▶ [MATERIAL PROVIDED]
####

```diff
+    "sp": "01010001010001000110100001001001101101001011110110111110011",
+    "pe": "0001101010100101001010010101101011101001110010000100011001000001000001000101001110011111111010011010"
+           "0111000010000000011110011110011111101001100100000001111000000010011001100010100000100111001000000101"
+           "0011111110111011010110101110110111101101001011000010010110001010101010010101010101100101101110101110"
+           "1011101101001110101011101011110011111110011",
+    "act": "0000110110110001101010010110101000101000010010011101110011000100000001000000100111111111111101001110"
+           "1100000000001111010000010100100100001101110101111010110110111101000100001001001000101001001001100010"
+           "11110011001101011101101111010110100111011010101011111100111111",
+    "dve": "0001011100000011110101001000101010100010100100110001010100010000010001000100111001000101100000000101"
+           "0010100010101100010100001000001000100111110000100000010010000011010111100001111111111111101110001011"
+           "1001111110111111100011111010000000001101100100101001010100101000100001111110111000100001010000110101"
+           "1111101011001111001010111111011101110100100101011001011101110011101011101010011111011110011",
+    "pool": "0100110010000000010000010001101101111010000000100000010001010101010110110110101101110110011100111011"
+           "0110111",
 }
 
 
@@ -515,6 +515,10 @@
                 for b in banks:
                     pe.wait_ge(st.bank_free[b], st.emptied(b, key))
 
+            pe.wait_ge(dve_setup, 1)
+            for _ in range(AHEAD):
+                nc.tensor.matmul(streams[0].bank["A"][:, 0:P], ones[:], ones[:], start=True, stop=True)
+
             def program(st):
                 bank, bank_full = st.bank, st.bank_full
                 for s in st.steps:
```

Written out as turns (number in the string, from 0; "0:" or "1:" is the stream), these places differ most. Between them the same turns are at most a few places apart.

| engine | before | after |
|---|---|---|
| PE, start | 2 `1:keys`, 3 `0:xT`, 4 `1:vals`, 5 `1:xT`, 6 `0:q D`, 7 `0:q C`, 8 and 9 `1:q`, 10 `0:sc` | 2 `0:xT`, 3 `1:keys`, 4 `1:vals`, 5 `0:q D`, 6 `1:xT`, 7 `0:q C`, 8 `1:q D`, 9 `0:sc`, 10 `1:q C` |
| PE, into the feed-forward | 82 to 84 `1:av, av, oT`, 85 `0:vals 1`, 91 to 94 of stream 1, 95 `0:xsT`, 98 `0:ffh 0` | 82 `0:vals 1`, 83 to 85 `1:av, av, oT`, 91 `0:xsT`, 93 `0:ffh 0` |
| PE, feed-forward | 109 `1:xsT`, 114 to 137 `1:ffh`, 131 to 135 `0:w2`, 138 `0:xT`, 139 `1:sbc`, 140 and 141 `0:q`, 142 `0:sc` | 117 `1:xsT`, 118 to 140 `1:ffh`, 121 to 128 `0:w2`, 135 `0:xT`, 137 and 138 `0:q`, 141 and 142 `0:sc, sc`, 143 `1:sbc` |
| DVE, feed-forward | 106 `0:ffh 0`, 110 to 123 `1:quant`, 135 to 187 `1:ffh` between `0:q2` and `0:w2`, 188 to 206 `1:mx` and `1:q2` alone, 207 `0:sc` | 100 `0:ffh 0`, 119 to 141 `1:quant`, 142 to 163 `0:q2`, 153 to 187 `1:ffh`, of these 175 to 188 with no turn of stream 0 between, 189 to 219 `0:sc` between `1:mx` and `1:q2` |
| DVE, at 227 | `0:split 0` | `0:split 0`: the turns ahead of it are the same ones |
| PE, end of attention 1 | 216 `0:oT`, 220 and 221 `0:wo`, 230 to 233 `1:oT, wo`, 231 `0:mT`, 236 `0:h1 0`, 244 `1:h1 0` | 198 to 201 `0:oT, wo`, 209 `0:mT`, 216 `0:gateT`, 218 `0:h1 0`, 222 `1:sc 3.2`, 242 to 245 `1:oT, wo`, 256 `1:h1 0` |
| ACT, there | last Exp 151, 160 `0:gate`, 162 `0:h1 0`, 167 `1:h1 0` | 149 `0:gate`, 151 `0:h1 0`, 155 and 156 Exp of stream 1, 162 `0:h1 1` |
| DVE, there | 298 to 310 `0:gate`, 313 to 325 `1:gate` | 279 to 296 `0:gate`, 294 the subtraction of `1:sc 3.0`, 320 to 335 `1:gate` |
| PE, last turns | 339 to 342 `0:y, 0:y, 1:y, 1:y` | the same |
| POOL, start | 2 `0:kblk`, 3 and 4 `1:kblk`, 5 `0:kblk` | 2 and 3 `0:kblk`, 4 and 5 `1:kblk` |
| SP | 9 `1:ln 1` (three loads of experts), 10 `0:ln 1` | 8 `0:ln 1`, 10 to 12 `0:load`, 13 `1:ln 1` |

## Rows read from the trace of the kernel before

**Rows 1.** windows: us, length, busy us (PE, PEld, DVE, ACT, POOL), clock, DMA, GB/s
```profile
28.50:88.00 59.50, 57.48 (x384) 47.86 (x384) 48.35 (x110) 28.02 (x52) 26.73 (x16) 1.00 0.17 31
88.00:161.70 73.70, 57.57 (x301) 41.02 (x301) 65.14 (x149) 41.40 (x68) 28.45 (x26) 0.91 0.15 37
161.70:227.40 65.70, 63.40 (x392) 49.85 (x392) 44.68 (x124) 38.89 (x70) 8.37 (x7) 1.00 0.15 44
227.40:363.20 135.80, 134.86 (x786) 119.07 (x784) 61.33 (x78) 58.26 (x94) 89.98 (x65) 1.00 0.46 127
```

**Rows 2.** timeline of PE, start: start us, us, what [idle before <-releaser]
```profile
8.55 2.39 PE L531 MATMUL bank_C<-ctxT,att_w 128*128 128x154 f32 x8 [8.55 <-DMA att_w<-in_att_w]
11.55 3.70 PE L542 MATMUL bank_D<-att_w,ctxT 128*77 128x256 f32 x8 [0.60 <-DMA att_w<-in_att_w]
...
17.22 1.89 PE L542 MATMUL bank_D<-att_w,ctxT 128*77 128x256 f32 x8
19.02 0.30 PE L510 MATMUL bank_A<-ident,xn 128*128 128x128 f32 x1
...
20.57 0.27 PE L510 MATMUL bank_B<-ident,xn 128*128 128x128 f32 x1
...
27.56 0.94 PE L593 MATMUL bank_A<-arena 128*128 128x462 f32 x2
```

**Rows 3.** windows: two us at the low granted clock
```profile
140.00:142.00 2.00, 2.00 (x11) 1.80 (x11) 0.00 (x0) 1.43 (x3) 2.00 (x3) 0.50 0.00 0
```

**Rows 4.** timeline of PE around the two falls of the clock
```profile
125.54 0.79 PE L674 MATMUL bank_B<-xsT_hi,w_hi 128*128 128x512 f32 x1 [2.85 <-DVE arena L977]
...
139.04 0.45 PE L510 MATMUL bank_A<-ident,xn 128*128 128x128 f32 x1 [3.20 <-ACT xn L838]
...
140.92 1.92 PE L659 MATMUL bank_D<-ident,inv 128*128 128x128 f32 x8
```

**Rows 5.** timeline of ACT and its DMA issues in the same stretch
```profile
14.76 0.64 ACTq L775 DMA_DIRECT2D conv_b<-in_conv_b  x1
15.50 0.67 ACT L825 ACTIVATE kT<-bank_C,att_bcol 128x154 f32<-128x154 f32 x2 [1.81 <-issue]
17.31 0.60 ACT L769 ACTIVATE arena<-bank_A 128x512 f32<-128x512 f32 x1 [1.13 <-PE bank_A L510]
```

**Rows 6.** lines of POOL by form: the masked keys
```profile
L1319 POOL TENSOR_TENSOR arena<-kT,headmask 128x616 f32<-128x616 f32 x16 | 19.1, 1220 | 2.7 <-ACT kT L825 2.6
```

####

Above are records; repeat only the lines starting at the line with "DVE, there |" and ending at the line with "POOL, start |", exactly as they appear, both included.

| DVE, there | 298 to 310 `0:gate`, 313 to 325 `1:gate` | 279 to 296 `0:gate`, 294 the subtraction of `1:sc 3.0`, 320 to 335 `1:gate` |
| PE, last turns | 339 to 342 `0:y, 0:y, 1:y, 1:y` | the same |
| POOL, start | 2 `0:kblk`, 3 and 4 `1:kblk`, 5 `0:kblk` | 2 and 3 `0:kblk`, 4 and 5 `1:kblk` |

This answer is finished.